Items from a data source

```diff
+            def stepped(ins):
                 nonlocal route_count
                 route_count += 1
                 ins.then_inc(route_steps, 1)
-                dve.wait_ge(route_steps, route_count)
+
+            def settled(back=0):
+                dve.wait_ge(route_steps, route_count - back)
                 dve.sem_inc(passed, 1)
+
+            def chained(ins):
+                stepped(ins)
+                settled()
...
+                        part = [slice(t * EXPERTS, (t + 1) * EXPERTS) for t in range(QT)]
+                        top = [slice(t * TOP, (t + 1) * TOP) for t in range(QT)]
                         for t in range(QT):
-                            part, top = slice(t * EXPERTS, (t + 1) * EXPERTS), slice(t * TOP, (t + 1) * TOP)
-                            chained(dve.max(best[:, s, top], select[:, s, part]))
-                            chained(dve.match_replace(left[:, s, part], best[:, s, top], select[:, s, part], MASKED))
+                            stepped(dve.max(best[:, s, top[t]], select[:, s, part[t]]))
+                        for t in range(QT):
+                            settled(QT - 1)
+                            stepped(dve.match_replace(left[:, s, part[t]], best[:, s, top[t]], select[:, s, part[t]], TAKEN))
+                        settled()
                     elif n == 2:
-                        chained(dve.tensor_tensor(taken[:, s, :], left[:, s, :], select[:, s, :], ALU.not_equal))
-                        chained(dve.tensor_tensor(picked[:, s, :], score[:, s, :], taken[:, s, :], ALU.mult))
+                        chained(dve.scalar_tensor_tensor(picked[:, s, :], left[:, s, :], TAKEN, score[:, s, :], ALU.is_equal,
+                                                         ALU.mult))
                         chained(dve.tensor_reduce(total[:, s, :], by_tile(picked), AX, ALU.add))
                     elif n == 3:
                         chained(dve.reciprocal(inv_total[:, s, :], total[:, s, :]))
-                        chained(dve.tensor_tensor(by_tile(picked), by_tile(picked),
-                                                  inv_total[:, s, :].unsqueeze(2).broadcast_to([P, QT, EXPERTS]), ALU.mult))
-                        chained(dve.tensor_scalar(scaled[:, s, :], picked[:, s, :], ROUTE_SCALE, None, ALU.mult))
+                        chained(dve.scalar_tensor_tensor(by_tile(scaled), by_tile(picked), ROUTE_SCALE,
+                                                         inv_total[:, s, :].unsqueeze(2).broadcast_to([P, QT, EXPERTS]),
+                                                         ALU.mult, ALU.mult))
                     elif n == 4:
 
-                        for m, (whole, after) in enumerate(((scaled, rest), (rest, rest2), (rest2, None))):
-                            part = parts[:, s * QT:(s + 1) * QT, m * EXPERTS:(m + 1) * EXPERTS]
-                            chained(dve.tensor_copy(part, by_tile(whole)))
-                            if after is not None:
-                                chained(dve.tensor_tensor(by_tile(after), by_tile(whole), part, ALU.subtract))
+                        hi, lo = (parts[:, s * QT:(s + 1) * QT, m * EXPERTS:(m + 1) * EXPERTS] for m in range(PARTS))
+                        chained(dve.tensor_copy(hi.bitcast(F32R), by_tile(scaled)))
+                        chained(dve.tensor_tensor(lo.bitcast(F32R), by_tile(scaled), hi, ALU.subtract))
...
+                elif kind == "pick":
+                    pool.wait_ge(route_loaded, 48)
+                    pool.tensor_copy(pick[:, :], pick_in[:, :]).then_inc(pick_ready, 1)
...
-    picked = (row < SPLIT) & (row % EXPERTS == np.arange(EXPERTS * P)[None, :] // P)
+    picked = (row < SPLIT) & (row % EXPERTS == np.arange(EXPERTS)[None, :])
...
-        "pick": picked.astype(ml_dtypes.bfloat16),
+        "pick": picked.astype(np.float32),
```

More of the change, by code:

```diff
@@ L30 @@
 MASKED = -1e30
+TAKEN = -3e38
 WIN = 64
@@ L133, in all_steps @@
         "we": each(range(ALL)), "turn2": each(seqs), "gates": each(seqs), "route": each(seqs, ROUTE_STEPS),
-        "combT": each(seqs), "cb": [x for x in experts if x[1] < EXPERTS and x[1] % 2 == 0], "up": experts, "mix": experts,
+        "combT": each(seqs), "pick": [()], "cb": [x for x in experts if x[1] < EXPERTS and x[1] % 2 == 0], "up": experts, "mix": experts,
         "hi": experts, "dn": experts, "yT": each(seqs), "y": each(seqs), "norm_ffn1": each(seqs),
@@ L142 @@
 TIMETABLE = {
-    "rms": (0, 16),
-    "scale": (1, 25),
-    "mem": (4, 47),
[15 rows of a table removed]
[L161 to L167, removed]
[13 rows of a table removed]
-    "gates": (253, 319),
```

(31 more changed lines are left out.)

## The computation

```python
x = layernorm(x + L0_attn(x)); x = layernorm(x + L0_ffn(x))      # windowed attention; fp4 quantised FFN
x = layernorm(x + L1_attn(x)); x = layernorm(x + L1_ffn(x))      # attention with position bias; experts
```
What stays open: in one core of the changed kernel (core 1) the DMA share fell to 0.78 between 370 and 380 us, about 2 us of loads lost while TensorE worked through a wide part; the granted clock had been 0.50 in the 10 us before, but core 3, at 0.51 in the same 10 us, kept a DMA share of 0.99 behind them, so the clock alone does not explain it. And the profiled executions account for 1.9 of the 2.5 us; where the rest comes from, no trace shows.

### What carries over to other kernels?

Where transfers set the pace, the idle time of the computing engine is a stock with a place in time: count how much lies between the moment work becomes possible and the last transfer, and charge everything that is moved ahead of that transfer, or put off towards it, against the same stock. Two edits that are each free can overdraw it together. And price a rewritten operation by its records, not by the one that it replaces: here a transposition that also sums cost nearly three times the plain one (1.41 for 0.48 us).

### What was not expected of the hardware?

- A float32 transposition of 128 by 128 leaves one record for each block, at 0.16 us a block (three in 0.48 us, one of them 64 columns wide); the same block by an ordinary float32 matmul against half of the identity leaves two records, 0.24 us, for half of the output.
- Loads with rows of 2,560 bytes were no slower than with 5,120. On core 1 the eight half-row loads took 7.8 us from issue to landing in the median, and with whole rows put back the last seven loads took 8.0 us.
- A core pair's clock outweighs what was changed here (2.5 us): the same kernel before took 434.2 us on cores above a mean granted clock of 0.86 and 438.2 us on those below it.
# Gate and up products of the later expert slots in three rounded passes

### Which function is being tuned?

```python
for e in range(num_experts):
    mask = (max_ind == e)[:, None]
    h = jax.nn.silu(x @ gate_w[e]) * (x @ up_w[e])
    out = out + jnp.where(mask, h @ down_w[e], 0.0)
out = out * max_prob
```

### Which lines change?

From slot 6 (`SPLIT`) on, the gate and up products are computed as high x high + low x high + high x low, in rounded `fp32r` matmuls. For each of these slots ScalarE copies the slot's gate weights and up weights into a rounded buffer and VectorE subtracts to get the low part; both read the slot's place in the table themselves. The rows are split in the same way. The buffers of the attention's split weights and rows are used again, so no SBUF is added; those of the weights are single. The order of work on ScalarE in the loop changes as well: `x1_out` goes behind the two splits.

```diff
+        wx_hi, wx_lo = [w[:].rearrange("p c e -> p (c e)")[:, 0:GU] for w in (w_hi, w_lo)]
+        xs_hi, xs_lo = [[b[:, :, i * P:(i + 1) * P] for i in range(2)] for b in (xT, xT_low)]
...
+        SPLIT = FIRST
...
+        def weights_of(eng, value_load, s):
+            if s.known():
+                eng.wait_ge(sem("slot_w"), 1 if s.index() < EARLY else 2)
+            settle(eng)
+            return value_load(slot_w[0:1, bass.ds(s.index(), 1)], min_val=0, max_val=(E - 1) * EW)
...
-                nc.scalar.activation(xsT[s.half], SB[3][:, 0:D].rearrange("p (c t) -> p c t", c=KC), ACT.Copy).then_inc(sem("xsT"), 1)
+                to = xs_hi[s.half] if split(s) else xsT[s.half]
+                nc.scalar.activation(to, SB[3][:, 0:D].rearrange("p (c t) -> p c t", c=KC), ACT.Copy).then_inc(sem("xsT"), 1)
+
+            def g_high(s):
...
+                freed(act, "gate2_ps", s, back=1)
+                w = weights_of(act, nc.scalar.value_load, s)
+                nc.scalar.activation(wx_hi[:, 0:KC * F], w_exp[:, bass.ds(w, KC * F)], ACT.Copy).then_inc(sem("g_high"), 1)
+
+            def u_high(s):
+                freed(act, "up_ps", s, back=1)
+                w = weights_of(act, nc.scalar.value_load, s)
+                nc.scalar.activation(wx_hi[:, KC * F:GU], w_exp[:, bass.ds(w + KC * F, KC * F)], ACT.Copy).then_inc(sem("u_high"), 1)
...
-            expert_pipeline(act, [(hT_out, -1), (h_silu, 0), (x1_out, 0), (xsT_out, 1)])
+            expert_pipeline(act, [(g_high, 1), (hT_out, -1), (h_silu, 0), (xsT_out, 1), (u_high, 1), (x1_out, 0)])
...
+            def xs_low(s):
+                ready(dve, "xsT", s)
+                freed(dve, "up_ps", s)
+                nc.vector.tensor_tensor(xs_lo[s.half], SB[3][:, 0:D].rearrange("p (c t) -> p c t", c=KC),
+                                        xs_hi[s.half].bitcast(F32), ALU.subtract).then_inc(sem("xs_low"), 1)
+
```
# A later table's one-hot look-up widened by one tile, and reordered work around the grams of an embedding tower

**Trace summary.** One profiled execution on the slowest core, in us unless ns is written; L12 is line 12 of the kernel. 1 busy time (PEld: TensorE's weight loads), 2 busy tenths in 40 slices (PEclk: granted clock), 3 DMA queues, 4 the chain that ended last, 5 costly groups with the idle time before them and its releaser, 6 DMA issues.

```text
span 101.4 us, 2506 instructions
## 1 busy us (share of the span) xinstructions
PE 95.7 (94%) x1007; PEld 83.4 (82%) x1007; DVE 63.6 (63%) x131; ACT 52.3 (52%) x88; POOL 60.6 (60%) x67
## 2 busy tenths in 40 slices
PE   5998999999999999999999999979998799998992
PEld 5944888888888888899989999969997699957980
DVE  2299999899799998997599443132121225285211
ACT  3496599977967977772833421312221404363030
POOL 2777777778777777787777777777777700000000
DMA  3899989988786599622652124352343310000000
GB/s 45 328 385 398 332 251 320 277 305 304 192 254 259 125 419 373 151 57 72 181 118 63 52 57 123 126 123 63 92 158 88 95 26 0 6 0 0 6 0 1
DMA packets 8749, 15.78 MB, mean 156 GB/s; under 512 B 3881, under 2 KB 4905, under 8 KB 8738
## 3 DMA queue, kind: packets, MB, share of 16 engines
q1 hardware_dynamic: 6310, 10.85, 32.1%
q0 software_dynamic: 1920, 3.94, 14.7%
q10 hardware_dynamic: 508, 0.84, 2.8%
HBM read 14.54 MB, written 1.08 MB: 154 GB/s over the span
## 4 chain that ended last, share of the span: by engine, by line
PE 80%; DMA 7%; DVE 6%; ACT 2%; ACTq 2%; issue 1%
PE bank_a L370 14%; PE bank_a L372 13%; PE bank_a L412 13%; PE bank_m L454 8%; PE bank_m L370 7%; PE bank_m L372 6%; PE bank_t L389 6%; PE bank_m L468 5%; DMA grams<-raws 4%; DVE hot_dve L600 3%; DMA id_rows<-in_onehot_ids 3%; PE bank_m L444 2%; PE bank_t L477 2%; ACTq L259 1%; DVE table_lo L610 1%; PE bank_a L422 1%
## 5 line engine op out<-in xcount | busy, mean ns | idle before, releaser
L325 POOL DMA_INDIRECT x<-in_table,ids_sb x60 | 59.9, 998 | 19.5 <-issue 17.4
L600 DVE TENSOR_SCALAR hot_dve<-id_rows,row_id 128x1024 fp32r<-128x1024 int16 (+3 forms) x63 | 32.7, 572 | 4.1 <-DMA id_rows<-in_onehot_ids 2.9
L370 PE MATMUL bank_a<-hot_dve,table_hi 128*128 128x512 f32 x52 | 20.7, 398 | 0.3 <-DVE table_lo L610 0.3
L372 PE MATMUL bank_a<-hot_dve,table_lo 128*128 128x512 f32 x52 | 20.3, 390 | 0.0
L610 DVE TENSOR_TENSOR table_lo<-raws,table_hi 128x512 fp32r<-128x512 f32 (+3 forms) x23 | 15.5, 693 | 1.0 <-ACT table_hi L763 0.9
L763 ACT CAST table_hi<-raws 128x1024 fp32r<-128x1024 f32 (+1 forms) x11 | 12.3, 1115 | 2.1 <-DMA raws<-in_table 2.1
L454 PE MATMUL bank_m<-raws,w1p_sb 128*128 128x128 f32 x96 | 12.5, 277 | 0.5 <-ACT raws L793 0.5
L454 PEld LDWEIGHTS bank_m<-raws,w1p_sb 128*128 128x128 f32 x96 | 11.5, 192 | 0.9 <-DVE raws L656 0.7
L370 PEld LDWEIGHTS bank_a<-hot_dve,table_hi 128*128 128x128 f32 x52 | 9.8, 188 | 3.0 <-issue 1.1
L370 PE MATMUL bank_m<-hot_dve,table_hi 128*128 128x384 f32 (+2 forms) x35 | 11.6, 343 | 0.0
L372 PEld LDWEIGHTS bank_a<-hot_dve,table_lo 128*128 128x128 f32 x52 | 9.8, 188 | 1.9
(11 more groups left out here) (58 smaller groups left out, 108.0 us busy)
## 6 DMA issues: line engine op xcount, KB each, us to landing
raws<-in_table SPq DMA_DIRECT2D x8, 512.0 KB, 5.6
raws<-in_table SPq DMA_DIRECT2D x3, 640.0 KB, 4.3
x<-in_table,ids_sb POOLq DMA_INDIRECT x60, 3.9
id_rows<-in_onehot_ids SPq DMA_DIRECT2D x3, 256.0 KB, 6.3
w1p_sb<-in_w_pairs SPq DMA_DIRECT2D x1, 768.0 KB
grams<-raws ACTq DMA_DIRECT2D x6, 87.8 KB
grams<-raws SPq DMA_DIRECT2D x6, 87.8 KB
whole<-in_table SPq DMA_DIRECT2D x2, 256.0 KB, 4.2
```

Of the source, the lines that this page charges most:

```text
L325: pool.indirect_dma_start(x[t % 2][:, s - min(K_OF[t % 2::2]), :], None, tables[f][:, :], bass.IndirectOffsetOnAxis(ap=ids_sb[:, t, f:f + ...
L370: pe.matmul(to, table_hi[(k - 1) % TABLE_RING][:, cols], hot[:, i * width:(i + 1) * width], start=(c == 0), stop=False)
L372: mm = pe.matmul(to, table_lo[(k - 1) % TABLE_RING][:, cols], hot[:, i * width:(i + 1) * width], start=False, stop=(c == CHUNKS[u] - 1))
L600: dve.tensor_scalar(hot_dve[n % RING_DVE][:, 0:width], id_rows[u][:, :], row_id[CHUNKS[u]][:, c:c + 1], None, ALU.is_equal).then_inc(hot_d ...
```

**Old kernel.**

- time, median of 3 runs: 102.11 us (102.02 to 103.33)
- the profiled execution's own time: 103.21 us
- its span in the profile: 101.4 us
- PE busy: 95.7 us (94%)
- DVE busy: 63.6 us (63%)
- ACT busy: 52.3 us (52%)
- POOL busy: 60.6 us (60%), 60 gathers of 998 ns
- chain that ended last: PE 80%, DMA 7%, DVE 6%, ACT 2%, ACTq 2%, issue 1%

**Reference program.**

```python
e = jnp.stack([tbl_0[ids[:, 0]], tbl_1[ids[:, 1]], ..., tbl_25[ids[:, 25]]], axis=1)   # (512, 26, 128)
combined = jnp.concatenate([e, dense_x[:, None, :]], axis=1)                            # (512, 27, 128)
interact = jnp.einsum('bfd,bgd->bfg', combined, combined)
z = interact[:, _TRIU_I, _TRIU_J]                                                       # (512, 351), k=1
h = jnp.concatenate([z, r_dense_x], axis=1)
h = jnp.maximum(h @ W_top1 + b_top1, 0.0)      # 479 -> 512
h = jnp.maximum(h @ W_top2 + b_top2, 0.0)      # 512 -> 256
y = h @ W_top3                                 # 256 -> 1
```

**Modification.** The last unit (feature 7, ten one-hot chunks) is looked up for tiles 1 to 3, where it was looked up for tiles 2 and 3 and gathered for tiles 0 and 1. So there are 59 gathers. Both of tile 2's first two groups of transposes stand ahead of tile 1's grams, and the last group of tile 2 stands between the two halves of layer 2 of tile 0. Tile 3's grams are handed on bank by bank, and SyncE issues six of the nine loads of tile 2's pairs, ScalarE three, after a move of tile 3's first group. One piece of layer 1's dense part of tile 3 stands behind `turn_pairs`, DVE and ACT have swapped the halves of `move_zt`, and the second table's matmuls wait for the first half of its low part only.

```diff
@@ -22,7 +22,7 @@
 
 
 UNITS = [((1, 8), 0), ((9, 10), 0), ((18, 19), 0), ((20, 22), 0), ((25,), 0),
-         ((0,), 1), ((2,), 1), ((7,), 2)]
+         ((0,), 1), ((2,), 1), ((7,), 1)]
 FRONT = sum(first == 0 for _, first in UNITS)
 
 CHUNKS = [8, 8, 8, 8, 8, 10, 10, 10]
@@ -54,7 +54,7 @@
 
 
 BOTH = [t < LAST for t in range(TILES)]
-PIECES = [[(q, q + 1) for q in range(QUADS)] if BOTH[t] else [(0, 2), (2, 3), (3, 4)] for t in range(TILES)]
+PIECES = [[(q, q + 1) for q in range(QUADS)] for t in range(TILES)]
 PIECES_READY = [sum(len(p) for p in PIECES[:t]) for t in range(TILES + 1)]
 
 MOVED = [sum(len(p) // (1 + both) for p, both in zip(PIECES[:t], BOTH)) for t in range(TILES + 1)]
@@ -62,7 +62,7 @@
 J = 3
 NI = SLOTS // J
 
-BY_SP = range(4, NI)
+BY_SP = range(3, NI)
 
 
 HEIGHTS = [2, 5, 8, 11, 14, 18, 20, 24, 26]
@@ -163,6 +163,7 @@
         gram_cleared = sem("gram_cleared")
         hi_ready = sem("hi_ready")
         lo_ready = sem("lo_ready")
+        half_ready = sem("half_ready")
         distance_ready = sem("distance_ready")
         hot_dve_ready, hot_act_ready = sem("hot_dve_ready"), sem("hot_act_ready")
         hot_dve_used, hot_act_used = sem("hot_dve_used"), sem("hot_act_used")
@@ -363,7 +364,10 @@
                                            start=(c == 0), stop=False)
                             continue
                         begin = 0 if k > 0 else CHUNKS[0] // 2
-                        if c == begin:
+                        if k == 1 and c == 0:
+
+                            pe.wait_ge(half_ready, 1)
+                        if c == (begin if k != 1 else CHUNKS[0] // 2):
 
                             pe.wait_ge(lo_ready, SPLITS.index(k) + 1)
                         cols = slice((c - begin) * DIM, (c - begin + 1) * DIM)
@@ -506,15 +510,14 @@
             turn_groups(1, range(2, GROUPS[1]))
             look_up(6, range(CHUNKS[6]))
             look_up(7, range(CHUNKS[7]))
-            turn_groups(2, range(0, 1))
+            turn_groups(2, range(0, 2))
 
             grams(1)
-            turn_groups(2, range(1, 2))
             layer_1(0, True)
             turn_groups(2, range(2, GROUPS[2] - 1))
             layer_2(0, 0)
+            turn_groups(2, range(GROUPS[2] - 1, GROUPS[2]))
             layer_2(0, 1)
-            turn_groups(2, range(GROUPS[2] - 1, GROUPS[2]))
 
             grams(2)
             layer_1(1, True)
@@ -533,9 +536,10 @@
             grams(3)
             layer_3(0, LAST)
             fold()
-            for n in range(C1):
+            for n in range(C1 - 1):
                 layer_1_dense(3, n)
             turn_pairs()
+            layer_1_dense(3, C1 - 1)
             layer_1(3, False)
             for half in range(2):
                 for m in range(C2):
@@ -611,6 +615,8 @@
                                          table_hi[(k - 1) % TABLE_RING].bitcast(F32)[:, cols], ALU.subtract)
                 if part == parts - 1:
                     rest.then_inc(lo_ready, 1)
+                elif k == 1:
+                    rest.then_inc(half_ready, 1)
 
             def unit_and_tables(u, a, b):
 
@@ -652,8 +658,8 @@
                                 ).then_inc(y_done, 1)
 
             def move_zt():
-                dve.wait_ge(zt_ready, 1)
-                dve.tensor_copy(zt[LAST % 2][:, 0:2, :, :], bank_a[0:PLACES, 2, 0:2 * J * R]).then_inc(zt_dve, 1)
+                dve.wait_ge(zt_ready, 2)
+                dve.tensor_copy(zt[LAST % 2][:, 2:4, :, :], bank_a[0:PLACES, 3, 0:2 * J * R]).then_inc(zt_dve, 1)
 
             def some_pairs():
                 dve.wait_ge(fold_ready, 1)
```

=== Task objective ===
Set apart and copy each line of the records that holds the word "kind".

=== Answer to this exercise ===
+                elif kind == "pick":
## 3 DMA queue, kind: packets, MB, share of 16 engines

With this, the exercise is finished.